True love is independent of the feeling. If I abide in love, I come to new feeling, and if I do not abide in love, I lose even the feeling I have.

St. Thomas Aquinas said, “To love is to will the good of another.”

Love is a sustained choice and not founded in the emotions. Love’s direction guards us not against grief, but against a darkening of the heart. Love, by its very nature, makes us vulnerable to grief.

When we love someone or something, when we dare to care, we are exposed to sorrow. We can come to grief that we would never feel if we did not love, if we did not dare to care.

But if we abide in love, even in our grief and suffering, we can learn the wisdom that comes of suffering instead of surrendering to the darkness that can also come upon the heart.

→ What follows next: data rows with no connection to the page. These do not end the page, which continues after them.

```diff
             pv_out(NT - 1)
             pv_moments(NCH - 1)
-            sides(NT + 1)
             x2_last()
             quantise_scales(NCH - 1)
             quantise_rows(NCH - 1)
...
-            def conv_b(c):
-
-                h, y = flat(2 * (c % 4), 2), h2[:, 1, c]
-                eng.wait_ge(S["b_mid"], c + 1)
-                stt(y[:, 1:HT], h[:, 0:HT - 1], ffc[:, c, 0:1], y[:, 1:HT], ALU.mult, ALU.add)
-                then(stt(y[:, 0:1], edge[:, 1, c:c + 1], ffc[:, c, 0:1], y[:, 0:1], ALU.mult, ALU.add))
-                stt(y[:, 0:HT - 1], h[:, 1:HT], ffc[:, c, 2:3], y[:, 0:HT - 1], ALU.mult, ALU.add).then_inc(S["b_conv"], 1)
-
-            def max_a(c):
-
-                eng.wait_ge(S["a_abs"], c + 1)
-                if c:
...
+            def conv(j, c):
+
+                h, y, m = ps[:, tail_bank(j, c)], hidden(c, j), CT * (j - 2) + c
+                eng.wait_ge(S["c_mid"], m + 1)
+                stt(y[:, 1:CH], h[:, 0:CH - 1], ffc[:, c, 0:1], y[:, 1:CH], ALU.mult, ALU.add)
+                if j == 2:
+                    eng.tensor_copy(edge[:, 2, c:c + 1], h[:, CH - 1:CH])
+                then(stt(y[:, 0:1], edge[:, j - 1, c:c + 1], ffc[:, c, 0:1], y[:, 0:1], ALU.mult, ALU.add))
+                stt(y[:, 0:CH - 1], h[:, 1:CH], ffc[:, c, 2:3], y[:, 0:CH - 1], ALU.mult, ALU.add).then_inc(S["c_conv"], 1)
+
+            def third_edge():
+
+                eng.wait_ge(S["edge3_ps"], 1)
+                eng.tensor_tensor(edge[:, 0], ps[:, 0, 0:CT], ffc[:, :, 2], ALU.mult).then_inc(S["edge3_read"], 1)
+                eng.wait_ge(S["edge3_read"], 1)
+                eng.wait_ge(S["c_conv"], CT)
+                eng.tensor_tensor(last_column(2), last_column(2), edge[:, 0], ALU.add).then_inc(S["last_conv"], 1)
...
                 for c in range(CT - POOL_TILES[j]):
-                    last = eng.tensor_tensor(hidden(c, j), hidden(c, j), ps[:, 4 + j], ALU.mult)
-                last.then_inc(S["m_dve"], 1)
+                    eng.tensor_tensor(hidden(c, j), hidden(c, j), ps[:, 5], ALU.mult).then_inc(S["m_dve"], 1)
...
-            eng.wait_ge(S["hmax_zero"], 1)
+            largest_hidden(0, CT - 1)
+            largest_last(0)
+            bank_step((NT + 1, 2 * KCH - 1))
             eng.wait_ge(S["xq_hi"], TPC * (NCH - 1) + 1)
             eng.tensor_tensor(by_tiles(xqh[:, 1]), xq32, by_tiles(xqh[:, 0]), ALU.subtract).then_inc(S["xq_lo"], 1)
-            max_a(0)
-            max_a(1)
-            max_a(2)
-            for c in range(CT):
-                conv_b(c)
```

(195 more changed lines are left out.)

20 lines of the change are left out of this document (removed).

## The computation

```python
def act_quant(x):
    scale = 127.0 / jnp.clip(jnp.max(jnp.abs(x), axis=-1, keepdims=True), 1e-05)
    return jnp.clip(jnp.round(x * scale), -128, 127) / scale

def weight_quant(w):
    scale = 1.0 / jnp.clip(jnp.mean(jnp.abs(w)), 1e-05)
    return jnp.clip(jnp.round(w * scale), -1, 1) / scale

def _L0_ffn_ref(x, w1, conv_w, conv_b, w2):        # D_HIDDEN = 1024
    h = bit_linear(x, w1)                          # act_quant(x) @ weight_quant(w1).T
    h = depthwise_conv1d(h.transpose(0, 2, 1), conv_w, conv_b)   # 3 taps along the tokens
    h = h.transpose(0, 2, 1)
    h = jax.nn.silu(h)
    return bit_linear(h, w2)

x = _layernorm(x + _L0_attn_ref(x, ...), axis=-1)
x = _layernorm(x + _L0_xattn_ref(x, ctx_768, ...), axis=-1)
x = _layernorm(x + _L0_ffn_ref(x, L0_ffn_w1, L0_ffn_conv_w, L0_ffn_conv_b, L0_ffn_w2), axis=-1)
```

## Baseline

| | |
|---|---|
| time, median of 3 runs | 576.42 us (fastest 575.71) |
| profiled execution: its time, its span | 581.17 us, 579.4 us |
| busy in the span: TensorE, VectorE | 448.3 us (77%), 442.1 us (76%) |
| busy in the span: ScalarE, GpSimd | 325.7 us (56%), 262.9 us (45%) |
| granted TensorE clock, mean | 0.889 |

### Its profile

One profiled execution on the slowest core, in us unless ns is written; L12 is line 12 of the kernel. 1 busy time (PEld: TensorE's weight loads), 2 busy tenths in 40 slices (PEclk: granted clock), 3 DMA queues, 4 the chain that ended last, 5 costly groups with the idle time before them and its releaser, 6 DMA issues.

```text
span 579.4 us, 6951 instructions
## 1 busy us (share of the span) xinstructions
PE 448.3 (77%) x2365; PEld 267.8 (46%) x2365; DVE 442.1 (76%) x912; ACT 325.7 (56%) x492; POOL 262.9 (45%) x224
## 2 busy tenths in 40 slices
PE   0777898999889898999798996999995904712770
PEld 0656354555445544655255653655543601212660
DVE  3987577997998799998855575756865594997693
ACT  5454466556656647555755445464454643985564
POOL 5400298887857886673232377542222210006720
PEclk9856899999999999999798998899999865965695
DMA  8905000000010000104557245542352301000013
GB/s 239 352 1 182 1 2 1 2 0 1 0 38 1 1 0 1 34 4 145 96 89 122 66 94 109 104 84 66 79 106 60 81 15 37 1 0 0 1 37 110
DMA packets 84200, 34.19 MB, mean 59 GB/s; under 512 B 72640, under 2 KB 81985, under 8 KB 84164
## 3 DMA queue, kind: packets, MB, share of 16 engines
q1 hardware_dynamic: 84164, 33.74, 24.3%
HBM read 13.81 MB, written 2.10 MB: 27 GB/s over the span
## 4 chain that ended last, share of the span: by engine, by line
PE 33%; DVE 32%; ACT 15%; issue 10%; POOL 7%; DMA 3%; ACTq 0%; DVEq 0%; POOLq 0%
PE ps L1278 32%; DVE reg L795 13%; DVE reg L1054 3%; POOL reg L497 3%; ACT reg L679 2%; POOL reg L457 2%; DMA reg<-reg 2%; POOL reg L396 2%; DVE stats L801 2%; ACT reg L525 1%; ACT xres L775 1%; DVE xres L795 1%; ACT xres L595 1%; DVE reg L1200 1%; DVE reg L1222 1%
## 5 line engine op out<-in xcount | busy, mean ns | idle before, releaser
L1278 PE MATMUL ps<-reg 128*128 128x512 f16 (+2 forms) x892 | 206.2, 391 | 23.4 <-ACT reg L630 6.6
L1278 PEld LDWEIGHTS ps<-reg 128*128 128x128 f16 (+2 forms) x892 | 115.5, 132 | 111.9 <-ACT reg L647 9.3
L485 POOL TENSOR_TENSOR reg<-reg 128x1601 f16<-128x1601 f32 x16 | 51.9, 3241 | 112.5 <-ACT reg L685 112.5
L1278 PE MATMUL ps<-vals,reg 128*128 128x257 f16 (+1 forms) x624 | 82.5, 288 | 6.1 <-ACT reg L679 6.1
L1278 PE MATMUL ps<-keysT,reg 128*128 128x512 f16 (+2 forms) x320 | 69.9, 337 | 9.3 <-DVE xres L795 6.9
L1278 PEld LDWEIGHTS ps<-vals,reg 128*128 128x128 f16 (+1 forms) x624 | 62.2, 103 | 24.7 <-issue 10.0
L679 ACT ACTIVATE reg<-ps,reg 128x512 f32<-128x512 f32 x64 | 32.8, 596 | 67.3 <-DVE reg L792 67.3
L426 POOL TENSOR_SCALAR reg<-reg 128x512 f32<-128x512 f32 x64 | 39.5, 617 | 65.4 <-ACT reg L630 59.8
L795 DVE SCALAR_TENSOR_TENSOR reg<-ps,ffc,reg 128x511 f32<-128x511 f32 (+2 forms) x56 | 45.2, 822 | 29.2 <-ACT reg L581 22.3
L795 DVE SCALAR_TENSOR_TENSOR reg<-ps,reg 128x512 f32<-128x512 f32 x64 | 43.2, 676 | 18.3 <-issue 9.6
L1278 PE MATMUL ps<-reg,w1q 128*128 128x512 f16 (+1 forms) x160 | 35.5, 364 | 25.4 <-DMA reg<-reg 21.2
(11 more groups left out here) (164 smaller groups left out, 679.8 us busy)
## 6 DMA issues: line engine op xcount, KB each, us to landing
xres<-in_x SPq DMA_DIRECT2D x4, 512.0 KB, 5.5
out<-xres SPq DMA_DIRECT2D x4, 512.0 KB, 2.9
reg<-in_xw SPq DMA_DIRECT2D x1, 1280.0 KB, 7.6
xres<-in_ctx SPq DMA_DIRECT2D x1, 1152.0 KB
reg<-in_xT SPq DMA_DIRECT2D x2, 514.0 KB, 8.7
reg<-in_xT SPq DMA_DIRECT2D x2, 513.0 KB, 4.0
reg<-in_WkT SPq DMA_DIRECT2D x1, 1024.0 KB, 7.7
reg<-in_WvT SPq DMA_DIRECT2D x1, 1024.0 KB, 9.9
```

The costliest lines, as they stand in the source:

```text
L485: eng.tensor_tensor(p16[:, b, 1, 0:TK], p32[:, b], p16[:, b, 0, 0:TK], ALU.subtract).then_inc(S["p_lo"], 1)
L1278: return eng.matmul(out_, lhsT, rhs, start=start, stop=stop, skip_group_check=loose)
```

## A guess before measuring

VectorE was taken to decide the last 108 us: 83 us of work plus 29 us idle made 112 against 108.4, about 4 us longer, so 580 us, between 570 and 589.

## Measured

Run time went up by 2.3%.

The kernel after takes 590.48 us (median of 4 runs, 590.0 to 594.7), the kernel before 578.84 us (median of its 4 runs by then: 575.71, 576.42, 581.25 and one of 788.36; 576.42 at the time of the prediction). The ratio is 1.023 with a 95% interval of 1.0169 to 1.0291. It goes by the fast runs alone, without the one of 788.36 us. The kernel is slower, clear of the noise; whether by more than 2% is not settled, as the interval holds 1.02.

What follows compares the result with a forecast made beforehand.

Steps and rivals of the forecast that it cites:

We cannot love without death. We cannot have death without love. Those who will not die cannot get through loneliness, and those who will not love cannot get through death. Living is a series of daily deaths of the “false self.” That “self” is created in our own image, rather than the image of God.

St. John of the Cross said, “At the end of life, we shall be judged by love.”

Meister Eckhart said, “Love is of such a nature that it changes us into the things we love.”

Love is changing us over time into the things we love, and this begs the question, “What are the things that I love?”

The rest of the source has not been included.